[Records from a data source]
--- START ---
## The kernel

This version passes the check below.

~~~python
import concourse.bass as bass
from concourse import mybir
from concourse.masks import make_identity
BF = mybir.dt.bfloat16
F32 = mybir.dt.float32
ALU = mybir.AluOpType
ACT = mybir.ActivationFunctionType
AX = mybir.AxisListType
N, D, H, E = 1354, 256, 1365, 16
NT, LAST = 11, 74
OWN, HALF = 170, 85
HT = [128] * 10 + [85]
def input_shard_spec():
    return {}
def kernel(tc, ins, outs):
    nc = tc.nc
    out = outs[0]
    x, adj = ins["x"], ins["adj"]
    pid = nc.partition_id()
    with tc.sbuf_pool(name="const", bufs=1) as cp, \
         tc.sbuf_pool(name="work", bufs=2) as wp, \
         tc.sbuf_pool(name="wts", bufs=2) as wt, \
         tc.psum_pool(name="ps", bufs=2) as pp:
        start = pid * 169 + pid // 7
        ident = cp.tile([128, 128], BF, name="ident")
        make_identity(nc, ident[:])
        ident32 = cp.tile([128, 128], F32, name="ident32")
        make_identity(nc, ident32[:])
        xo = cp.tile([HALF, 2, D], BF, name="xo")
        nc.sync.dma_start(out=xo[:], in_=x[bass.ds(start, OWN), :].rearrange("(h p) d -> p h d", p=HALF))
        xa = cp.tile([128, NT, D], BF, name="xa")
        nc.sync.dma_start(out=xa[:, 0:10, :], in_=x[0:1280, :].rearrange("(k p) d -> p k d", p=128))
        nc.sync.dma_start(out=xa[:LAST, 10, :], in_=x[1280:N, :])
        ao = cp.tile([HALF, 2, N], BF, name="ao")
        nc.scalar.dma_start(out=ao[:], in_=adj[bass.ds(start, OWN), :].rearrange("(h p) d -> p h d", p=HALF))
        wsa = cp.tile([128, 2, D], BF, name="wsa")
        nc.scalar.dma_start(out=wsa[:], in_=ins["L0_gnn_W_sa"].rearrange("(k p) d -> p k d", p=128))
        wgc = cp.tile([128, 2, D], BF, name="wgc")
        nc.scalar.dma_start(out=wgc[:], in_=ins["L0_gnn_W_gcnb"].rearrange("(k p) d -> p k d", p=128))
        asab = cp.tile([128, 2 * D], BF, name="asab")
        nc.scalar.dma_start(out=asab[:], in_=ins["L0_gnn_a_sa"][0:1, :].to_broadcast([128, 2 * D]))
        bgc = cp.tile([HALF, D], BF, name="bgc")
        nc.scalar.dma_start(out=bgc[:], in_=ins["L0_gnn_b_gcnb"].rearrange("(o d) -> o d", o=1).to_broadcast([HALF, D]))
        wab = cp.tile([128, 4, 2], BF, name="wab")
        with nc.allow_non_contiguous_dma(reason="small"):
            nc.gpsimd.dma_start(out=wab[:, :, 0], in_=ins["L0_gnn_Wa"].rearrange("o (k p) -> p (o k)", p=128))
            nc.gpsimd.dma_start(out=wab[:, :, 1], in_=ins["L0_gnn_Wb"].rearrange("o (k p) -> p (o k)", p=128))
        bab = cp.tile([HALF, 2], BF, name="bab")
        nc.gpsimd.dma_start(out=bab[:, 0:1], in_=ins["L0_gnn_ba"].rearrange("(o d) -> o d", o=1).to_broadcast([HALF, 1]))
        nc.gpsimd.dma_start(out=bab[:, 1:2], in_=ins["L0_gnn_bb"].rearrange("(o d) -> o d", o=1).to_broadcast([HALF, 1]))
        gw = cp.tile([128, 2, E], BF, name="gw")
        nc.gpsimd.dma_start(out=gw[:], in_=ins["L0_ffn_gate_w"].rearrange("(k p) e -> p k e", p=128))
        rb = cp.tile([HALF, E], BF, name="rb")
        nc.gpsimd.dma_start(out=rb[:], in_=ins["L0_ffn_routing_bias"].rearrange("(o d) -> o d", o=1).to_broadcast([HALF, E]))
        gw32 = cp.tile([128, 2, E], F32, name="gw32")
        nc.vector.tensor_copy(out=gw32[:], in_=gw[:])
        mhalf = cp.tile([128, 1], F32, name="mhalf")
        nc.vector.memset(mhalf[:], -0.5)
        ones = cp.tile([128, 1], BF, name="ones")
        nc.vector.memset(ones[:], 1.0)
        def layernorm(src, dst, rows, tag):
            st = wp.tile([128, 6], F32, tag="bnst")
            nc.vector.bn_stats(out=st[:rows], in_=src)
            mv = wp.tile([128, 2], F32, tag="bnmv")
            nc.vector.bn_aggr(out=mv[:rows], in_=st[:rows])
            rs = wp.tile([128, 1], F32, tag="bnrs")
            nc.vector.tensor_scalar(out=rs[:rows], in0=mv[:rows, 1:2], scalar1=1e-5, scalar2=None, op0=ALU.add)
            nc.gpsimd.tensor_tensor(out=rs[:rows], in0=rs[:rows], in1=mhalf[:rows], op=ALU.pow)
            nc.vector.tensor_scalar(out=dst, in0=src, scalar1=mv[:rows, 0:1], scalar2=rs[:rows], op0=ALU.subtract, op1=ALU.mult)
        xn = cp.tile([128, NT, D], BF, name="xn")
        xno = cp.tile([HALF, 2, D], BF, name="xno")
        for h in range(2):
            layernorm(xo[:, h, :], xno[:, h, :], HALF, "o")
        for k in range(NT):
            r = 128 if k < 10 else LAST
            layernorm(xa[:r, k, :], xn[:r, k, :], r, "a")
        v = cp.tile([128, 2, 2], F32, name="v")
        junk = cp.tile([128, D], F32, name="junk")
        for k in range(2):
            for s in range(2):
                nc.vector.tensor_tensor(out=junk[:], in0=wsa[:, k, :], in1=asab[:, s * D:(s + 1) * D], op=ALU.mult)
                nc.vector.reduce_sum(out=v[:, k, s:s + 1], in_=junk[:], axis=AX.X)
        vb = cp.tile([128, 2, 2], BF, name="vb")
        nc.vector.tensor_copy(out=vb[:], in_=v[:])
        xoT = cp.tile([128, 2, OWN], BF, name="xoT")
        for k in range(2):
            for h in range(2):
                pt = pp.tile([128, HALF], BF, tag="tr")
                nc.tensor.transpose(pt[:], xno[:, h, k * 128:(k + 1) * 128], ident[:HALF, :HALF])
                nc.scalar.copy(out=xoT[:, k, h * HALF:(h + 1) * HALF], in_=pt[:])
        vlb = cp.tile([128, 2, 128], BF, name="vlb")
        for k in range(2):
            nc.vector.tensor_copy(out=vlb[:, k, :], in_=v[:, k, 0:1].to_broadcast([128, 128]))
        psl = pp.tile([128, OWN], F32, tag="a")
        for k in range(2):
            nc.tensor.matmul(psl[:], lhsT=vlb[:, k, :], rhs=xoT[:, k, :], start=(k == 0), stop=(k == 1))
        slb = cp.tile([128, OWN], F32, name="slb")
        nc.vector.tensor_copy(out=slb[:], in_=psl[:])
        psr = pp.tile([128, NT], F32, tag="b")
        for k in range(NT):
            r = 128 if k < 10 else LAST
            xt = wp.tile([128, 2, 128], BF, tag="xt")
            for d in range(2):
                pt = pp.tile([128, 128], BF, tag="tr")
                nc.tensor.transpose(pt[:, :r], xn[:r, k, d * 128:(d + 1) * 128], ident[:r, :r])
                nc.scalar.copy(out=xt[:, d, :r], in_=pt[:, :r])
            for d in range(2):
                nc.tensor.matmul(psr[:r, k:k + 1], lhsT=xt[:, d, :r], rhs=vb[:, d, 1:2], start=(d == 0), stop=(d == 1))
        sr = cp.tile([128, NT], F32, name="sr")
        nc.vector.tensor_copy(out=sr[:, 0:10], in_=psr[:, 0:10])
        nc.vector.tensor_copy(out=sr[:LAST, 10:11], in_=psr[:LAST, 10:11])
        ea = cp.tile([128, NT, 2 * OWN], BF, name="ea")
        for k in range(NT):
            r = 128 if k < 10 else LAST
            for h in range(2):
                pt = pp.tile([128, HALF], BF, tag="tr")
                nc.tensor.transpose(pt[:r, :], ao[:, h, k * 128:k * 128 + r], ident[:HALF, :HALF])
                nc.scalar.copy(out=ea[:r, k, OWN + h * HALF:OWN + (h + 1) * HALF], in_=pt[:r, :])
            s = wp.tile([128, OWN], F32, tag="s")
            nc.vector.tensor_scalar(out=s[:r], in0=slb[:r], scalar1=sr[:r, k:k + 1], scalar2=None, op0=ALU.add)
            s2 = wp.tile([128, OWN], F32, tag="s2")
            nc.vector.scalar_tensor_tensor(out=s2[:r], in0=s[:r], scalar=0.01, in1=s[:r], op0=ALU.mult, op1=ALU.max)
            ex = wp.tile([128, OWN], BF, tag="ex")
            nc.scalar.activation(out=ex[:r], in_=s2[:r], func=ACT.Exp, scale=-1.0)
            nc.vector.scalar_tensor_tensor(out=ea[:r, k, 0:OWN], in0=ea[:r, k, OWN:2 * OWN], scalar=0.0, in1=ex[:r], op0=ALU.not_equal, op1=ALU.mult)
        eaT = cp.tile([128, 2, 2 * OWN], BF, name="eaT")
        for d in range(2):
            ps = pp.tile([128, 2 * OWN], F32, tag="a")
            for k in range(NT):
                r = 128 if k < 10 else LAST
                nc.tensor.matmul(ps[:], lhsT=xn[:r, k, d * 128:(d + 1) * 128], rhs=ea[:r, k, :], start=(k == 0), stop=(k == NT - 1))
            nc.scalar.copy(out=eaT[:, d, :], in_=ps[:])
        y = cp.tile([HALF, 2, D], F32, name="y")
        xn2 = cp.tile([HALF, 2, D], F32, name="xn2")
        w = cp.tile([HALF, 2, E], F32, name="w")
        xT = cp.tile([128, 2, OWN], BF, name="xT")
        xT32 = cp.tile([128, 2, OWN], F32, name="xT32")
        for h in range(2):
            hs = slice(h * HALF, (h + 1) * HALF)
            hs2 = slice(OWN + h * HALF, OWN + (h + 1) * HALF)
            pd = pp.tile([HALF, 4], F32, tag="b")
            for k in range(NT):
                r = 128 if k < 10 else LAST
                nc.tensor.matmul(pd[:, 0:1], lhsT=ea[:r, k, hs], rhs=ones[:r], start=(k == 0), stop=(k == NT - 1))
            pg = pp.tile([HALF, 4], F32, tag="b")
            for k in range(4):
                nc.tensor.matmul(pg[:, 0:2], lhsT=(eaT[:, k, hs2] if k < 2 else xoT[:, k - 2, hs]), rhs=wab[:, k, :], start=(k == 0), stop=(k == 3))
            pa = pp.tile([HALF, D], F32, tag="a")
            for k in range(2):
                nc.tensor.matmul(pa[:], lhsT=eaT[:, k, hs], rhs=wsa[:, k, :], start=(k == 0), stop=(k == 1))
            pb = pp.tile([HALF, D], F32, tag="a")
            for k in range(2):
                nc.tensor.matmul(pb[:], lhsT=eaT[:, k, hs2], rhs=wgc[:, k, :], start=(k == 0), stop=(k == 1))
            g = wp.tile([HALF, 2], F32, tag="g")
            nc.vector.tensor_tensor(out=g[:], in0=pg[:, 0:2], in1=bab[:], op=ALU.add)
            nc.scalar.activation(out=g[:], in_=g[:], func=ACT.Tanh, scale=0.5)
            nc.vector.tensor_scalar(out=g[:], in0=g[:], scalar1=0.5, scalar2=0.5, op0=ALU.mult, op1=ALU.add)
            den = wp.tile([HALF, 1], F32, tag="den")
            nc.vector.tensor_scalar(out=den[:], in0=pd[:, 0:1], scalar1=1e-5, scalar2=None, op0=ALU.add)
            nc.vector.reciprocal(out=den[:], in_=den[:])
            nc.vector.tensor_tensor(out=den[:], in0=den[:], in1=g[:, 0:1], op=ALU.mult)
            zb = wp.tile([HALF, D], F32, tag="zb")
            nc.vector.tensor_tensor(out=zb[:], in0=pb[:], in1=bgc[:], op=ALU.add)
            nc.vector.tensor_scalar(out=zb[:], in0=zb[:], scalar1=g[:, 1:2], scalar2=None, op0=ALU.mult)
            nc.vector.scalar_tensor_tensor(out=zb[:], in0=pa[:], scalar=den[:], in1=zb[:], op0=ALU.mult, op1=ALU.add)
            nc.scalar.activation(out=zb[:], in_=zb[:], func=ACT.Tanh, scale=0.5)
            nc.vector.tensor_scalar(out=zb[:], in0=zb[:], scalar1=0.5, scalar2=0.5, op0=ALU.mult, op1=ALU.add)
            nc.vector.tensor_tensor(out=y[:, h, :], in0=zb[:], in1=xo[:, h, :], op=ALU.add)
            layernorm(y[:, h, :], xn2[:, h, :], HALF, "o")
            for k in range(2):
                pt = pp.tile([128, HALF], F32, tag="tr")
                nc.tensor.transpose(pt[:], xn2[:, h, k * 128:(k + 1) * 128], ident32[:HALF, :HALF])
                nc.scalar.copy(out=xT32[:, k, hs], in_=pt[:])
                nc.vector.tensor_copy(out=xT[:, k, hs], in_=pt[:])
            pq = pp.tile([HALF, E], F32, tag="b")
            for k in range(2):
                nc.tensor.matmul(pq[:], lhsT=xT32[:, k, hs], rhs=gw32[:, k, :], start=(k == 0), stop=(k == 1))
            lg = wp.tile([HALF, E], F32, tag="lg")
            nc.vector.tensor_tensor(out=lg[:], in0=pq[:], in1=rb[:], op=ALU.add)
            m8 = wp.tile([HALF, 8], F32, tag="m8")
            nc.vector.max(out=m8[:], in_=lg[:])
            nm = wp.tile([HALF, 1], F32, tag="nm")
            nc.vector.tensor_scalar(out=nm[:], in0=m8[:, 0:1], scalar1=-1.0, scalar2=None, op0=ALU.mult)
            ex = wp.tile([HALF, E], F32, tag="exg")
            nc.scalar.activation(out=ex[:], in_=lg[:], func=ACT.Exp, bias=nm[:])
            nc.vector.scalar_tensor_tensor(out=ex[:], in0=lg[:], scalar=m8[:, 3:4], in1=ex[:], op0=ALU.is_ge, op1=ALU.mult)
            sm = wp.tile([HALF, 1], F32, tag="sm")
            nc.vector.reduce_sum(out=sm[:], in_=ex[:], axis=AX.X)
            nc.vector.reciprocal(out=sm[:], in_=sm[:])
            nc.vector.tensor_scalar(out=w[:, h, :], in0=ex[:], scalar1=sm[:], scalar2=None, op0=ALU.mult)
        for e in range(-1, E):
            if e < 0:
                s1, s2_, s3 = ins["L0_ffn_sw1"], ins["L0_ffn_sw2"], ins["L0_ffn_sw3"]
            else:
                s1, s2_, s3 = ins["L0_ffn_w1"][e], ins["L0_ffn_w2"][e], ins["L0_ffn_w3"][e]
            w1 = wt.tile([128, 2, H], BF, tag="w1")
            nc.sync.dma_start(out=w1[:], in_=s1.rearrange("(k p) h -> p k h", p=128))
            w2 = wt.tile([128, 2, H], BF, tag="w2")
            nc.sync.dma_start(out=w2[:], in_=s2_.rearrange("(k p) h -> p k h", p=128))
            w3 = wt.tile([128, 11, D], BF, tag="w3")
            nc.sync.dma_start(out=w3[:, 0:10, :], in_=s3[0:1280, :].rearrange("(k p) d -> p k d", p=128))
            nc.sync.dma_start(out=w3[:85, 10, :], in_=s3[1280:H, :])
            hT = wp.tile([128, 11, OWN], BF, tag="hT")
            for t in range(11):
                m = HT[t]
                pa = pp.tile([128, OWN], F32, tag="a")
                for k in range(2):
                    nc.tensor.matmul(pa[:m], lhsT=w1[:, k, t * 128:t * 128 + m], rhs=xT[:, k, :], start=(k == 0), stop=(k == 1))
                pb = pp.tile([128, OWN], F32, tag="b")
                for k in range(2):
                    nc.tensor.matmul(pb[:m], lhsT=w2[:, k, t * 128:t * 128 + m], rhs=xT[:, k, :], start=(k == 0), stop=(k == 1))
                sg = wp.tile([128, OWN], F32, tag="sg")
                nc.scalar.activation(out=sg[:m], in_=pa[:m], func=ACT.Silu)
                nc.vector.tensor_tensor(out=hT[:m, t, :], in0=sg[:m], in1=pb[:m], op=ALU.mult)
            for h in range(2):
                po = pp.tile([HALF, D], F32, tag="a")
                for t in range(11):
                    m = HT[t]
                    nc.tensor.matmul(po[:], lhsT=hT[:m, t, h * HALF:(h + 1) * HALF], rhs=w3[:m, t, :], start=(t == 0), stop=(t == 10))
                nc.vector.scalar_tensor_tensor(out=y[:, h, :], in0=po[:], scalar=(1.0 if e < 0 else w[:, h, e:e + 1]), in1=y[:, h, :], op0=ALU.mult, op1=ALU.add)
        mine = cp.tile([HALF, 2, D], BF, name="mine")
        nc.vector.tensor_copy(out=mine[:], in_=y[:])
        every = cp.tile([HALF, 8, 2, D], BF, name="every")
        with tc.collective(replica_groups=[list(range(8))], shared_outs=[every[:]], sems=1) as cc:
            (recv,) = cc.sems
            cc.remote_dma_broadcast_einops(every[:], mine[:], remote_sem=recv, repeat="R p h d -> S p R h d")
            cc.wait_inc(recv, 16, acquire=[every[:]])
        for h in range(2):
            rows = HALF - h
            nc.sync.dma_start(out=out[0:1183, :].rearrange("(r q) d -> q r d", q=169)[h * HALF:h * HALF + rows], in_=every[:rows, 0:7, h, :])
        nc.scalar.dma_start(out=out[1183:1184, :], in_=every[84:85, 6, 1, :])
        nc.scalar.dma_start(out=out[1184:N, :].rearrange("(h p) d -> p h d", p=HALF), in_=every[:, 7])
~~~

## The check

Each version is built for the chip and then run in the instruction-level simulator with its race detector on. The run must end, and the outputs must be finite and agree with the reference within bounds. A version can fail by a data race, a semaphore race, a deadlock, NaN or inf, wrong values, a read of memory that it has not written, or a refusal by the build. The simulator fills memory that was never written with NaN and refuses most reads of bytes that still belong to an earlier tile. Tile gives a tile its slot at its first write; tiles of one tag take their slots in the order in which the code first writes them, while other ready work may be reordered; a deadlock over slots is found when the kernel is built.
--- END ---
◆ Task item ◆
Reprint exactly the lines above that start at the one with "eaT = cp.tile([128, 2, 2" and end at the one with "nc.tensor.matmul(ps[:], lhsT=xn[:r, k, d", keeping both and adding none.

◆ Problem solution ◆
        eaT = cp.tile([128, 2, 2 * OWN], BF, name="eaT")
        for d in range(2):
            ps = pp.tile([128, 2 * OWN], F32, tag="a")
            for k in range(NT):
                r = 128 if k < 10 else LAST
                nc.tensor.matmul(ps[:], lhsT=xn[:r, k, d * 128:(d + 1) * 128], rhs=ea[:r, k, :], start=(k == 0), stop=(k == NT - 1))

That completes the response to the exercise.